Nora Domínguez (born 1951) is a full professor of literary theory at the University of Buenos Aires. She was a co-founder of the Instituto Interdisciplinario de Estudios de Género (Interdisciplinary Institute of Gender Studies) at the University of Buenos Aires, which introduced gender studies as an academic field in 1992. Between 2010 and 2017, she was the director of the institute. Her book De dónde vienen los niños. Maternidad y escritura en la cultura argentina (Where Do Children Come From: Motherhood and Writing in Argentine Culture, 2007) won the Essay Prize from the National Arts Foundation. In 2021, she published El revés del rostro. Figuras de la exterioridad en la cultura argentina (The Reverse of the Face: Figures of Exteriority in Argentine Culture), which won the Humanities Prize for the Southern Cone from the Latin American Studies Association in 2022. She is currently directing a six-volume work to compile the series Historia feminista de la literatura argentina (Feminist History of Argentine Literature). The first volume in the series was released in 2020.

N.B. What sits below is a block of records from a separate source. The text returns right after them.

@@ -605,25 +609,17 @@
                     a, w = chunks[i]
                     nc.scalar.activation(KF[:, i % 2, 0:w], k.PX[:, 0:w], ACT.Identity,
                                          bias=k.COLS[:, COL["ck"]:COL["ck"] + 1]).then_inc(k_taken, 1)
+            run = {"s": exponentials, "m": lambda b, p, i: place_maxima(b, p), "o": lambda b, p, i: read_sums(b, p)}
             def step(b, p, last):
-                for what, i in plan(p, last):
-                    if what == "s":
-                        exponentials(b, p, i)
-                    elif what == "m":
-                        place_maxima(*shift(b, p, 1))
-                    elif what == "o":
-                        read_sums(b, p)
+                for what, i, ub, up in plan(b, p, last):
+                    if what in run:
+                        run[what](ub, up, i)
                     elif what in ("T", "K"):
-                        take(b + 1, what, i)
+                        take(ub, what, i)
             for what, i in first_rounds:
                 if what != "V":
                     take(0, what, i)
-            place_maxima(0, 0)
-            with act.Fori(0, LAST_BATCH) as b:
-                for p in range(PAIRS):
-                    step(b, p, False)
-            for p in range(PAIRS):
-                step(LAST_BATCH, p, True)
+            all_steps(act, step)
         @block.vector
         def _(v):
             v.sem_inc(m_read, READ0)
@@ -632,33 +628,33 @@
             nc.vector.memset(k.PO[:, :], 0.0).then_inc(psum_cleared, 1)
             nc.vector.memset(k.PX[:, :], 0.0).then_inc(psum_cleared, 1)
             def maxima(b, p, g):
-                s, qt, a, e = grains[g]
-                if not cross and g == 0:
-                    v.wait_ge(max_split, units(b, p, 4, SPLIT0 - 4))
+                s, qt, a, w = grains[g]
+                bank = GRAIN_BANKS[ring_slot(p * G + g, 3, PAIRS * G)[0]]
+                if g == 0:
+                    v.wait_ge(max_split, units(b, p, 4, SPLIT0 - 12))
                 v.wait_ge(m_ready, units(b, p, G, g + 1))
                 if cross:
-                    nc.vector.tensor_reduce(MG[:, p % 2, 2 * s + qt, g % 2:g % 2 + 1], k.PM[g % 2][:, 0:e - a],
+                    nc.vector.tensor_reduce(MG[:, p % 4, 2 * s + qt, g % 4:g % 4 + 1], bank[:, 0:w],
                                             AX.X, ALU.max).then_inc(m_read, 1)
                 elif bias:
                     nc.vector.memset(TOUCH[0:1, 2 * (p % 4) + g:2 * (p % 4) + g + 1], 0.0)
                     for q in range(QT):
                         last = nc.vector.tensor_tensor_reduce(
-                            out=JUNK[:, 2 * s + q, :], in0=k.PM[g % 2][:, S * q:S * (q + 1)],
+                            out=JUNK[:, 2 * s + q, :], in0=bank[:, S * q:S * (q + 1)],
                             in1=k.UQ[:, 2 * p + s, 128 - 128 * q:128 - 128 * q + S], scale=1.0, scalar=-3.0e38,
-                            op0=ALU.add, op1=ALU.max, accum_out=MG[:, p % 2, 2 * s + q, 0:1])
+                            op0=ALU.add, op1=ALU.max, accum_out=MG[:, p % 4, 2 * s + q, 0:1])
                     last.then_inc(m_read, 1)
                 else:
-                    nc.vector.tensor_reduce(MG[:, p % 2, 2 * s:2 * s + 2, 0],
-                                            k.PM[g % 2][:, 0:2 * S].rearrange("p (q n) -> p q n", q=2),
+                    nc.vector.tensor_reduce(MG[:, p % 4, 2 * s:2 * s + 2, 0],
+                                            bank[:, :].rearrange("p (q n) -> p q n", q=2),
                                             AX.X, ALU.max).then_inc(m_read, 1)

Early life and education[edit]

Nora Noemí Domínguez Rubio was born in 1951 in Buenos Aires, Argentina.[1][2] She received certification as a teacher from the Universidad del Salvador in 1974 and a bachelor's degree in letters from the same institution in 1987.[2] She began her schooling during the dictatorship and until the return to democracy, literary theory was not part of her formal education.[3] Private study groups, referred to as the Universidad de las Catacumbas (University of the Catacombs), were organized to teach materials outside the approved curricula.[4] When she began studying with Josefina Ludmer, in one of these groups, Domínguez recognized the power of literature. As the country returned to democracy, other teachers like Ramón Alcade, Ángel Núñez, and Jorge Lafforgue [es] introduced new ways of looking at literature to the curricula, as a means of evaluating and critiquing policies and ideologies.[3] She took graduate courses with Ludmer until 1989, when her mentor moved to the United States.[3]

Career[edit]

Domínguez began teaching as an adjunct professor at the Universidad Nacional de Mar del Plata (National University in Mar del Plata) in 1989. She began giving a gender studies lecture there in 1990, after Ludmer had introduced her to feminist literature.[5] Two years later, she left Mar del Plata and worked with an interdisciplinary group of women academics at the University of Buenos Aires (UBA) to found the Área Interdisciplinaria de Estudios de la Mujer (AIEM, Interdisciplinary Area of Women's Studies). Besides Domínguez, the co-founders were Ana Amado, chair of the arts department; anthropologist Mirta Ana Barbieri; historians Mirta Zaida Lobato, Susana Murphy, and Marcela Nari; and philosopher Margarita Roulet. The group introduced the academic field of women's studies to UBA and founded the journal Mora. In 1997, the program was renamed as the Instituto Interdisciplinario de Estudios de Género (IIEGE, Interdisciplinary Institute of Gender Studies).[6][7] She and Amado created a course, "Construcciones y narraciones de género en cine, literatura y prensa escrita ("Gender Constructions and Narratives in Cinema, Literature and the Written Press"), which they offered through 1998.[6]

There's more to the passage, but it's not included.